On September 23, 2016, Woodward and the BV Subsidiary each entered into note purchase agreements (the “2016 Note Purchase Agreements”) relating to the sale by Woodward and the BV Subsidiary of an aggregate principal amount of €160,000 of senior unsecured notes in a series of private placement transactions. Woodward issued €40,000 Series M Notes. The BV Subsidiary issued (a) €77,000 aggregate principal amount of the BV Subsidiary’s Series N Senior Notes (the “Series N Notes”) and (b) €43,000 aggregate principal amount of the BV Subsidiary’s Series O Senior Notes (the “Series O Notes” and together with the Series M Notes and the Series N Notes, the “2016 Notes”).

On May 31, 2018, Woodward entered into a note purchase agreement (the “2018 Note Purchase Agreement”) relating to the sale by Woodward of an aggregate principal amount of $400,000 of senior unsecured notes comprised of (a) $85,000 aggregate principal amount of its Series P Senior Notes (the “Series P Notes”), (b) $85,000 aggregate principal amount of its Series Q Senior Notes (the “Series Q Notes”), (c) $75,000 aggregate principal amount of its Series R Senior Notes (the “Series R Notes”), (d) $75,000 aggregate principal amount of its Series S Senior Notes (the “Series S Notes”), and (e) $80,000 aggregate principal amount of its Series T Senior Notes (the “Series T Notes”, and together with the Series P Notes, the Series Q Notes, the Series R Notes, and the Series S Notes, the “2018 Notes,” and, together with the USD Notes and 2016 Notes, the “Notes”), in a series of private placement transactions.

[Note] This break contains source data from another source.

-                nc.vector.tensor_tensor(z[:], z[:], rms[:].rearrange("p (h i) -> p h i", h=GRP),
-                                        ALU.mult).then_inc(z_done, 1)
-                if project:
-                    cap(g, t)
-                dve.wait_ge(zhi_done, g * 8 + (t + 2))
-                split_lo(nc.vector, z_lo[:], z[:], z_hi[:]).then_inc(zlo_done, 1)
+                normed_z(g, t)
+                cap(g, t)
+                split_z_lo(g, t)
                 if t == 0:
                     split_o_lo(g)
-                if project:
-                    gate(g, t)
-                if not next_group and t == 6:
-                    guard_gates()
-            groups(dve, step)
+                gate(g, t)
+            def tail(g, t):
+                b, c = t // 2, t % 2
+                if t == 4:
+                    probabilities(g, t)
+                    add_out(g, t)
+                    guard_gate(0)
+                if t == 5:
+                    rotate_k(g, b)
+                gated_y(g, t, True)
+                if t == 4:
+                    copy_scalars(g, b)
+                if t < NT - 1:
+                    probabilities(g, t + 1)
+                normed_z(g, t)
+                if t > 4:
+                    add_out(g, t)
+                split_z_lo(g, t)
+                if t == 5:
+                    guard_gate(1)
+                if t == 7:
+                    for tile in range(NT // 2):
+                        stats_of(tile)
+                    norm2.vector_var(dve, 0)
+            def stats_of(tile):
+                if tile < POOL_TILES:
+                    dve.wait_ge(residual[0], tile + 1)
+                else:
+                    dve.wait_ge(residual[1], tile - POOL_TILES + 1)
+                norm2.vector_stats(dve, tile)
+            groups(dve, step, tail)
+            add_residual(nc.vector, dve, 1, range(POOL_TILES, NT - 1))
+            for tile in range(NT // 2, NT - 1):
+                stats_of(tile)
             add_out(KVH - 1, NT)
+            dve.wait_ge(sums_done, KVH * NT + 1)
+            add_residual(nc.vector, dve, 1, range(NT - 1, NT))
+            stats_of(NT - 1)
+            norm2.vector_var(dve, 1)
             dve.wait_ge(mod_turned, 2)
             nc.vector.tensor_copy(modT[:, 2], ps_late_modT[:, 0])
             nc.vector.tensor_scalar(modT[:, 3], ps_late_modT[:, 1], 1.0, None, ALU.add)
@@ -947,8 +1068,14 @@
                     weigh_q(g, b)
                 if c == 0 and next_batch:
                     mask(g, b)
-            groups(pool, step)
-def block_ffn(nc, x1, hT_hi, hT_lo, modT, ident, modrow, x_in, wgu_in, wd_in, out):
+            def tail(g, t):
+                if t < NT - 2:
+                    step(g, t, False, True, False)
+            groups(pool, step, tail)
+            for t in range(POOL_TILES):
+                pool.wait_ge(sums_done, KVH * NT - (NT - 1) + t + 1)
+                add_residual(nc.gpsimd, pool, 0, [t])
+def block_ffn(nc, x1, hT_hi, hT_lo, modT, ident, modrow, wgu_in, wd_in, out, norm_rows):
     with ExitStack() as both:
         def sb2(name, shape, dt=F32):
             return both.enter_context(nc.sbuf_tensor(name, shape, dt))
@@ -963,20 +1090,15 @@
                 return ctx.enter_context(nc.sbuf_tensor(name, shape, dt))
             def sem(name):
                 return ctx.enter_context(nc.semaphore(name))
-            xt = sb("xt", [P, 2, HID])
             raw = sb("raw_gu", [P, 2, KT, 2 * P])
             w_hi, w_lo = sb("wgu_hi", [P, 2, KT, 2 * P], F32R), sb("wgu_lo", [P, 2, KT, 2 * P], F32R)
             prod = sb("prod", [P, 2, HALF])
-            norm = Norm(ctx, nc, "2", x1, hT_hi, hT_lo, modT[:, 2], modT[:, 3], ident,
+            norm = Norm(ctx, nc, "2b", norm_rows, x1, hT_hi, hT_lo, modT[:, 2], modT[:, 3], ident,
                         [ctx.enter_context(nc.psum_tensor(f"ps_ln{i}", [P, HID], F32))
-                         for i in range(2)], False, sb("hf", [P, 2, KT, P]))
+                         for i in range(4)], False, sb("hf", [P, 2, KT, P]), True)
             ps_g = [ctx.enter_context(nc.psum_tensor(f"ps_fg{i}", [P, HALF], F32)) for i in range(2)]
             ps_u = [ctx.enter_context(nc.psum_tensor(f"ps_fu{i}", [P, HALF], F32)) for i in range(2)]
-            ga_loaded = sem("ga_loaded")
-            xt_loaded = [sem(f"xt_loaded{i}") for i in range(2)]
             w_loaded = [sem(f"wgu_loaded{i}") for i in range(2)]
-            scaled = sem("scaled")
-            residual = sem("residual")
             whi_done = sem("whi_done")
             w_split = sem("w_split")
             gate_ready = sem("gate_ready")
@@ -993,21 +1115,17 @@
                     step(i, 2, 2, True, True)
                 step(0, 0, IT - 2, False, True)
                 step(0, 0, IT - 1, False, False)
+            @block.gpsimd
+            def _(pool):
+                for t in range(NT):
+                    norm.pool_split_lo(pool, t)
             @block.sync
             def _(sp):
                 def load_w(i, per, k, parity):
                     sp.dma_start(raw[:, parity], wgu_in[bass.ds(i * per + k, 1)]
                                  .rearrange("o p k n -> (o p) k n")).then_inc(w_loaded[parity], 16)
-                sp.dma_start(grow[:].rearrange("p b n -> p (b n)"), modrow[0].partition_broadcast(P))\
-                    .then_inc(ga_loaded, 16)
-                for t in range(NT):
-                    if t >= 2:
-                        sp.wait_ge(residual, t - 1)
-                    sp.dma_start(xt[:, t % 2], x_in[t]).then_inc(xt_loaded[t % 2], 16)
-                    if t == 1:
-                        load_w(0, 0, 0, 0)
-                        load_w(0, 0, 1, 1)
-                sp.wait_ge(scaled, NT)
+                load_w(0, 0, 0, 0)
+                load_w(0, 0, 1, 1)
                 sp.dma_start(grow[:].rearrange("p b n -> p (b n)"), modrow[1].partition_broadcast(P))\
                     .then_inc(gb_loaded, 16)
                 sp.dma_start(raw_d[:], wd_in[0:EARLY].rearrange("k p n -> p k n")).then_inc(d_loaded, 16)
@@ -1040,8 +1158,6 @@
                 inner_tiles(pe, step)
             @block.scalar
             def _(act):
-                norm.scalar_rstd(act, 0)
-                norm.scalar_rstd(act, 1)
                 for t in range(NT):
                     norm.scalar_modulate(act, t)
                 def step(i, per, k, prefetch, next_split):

In connection with the issuance of the 2018 Notes, the Company entered into cross-currency swap transactions in respect of each tranche of the 2018 Notes, which effectively reduced the interest rates on the Series P Notes to 1.82% per annum, the Series Q Notes to 2.15% per annum, the Series R Notes to 2.42% per annum, the Series S Notes to 2.55% per annum and the Series T Notes to 2.90% per annum (see Note 8, Derivative instruments and hedging activities).

Interest on the First Closing Notes, and the Series K and L Notes is payable semi-annually on April 1 and October 1 of each year until all principal is paid. Interest on the Series F Notes is payable semi-annually on April 15 and October 15 of each year until all principal is paid. Interest on the 2016 Notes is payable semi-annually on March 23 and September 23 of each year, until all principal is paid. Interest on the Series J Notes is payable quarterly on January 1, April 1, July 1 and October 1 of each year until all principal is paid. As of March 31, 2020, the Series J Notes bore interest at an effective rate of 2.94%. Interest on the 2018 Notes is payable semi-annually on May 30 and November 30 of each year until all principal is paid.

Debt Issuance Costs

Unamortized debt issuance costs associated with the Notes of $2,299 as of March 31, 2020 and $2,478 as of September 30, 2019 were recorded as a reduction in “Long-term debt, less current portion” in the Condensed Consolidated Balance Sheets. Unamortized debt issuance costs associated with Woodward’s existing and previous revolving credit agreements of $2,541 as of March 31, 2020 and $2,840 as of September 30, 2019 were recorded as “Other assets” in the Condensed Consolidated Balance Sheets. Amortization of debt issuance costs is included in operating activities in the Condensed Consolidated Statements of Cash Flows.